Selfish Sounds and Linguistic Evolution: A Darwinian Approach to Language Change

This book takes an exciting new perspective on language change, by explaining it in terms of Darwin’s evolutionary theory. Looking at a number of developments in the history of sounds and words, Nikolaus Ritt shows how the constituents of language can be regarded as mental patterns, or ‘memes’, which copy themselves from one brain to another when communication and language acquisition take place. Memes are both stable in that they transmit faithfully from brain to brain, and active in that their success at replicating depends upon their own properties.

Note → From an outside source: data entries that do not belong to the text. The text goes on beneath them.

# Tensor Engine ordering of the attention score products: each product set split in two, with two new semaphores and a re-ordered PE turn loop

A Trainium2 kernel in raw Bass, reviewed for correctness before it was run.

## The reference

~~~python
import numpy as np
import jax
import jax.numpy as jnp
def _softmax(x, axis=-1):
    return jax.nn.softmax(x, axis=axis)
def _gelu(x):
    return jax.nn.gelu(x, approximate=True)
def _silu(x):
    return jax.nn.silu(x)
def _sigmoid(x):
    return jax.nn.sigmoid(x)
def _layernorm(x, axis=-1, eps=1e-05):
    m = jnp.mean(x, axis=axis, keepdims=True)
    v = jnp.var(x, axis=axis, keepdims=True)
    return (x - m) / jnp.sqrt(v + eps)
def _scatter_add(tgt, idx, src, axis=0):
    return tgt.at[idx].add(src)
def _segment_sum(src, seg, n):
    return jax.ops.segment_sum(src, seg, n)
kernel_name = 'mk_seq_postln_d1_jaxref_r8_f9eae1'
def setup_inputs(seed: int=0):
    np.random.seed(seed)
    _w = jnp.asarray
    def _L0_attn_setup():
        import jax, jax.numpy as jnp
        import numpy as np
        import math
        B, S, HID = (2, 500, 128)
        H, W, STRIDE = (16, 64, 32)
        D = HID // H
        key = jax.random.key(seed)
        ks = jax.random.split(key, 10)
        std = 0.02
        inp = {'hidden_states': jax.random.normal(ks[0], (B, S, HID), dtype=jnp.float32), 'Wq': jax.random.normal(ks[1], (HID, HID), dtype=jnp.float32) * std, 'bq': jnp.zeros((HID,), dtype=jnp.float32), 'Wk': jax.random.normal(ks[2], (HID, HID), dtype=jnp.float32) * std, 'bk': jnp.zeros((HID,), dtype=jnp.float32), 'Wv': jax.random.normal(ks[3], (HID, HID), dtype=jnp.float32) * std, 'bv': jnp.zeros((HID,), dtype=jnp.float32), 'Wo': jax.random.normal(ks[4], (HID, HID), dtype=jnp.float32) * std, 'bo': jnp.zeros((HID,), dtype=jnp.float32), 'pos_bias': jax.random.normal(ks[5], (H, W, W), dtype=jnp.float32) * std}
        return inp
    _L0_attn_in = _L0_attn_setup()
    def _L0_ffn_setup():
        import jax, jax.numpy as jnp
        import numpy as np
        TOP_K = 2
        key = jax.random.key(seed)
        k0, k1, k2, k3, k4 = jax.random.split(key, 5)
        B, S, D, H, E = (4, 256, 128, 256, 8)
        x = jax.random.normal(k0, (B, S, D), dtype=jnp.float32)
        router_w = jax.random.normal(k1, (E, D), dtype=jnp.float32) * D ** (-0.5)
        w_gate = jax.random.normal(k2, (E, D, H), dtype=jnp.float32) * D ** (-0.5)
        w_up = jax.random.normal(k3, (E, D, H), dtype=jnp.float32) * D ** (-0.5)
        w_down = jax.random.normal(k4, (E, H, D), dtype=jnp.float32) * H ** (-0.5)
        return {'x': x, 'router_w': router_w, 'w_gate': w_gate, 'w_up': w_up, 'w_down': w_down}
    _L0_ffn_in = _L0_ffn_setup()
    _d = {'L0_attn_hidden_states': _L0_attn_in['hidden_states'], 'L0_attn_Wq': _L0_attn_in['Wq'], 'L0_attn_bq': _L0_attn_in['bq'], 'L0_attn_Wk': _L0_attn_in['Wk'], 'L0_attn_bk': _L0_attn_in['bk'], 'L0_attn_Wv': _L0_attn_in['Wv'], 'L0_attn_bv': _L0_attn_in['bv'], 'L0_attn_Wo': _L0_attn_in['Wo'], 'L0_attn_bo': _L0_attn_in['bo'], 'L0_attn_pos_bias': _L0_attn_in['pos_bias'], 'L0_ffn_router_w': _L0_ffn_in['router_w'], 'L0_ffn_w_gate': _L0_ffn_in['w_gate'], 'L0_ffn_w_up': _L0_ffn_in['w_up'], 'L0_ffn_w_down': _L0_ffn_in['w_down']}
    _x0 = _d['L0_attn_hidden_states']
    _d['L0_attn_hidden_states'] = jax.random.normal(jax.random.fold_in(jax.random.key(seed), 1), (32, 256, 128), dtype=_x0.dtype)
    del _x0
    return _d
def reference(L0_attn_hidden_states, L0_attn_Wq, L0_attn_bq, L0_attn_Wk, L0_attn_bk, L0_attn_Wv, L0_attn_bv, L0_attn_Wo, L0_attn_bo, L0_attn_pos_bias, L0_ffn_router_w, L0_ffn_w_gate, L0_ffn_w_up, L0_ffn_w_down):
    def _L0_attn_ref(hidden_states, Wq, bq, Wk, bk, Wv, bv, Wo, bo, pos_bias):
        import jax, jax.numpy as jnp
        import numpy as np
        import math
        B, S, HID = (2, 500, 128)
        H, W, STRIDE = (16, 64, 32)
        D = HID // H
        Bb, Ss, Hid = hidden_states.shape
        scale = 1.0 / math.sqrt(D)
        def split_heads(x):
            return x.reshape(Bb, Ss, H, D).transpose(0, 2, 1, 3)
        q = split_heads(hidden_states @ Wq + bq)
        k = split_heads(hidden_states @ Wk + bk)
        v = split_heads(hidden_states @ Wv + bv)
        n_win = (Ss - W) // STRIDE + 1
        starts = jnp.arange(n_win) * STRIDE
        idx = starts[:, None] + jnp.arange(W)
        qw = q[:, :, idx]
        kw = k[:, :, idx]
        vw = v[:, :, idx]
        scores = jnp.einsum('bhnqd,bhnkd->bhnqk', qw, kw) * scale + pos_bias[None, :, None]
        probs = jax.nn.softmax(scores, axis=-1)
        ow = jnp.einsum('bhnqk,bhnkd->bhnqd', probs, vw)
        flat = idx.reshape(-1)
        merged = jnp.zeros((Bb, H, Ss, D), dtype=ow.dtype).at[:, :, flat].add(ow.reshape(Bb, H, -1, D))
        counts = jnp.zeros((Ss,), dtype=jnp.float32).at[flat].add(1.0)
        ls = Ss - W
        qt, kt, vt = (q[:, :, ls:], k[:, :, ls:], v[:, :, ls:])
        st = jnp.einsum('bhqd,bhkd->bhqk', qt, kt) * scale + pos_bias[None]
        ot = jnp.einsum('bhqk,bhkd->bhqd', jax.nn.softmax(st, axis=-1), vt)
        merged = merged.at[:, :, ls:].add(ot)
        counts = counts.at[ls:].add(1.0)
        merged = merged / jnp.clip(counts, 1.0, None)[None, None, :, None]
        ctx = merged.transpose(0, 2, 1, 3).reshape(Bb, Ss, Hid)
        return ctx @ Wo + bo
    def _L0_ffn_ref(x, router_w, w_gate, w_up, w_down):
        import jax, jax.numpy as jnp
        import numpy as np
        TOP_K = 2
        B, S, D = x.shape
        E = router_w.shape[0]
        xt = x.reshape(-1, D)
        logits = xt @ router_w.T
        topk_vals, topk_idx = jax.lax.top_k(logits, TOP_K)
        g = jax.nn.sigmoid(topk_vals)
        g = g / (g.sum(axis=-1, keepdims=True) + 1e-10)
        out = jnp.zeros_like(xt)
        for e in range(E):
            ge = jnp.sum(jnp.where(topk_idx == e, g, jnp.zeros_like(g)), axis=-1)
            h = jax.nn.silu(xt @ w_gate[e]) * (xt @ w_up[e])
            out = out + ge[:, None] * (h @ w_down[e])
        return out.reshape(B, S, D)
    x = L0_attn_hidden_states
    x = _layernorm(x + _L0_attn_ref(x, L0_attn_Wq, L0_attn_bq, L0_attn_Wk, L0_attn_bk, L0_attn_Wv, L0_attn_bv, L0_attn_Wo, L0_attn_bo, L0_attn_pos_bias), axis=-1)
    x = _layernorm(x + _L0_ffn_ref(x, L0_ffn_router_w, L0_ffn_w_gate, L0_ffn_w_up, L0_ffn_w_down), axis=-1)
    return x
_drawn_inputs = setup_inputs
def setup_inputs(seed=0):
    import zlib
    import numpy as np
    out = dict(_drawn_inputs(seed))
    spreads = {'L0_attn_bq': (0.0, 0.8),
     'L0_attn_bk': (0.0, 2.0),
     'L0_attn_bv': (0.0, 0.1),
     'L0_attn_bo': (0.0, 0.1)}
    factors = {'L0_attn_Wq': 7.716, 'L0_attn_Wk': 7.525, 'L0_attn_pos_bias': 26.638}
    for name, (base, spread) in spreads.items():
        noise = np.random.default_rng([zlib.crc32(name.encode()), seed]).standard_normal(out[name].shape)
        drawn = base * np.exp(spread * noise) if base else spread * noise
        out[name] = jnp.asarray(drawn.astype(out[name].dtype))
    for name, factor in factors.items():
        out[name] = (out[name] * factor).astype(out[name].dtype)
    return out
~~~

Ritt uses this controversial approach to challenge established models of linguistic competence, in which speakers acquire, use, and shape language. In Darwinian terms, language evolution is something that happens to, rather than through, speakers, and the interests of linguistic constituents matter more than those of their human ‘hosts’. This book will stimulate debate among evolutionary biologists, cognitive scientists and linguists alike.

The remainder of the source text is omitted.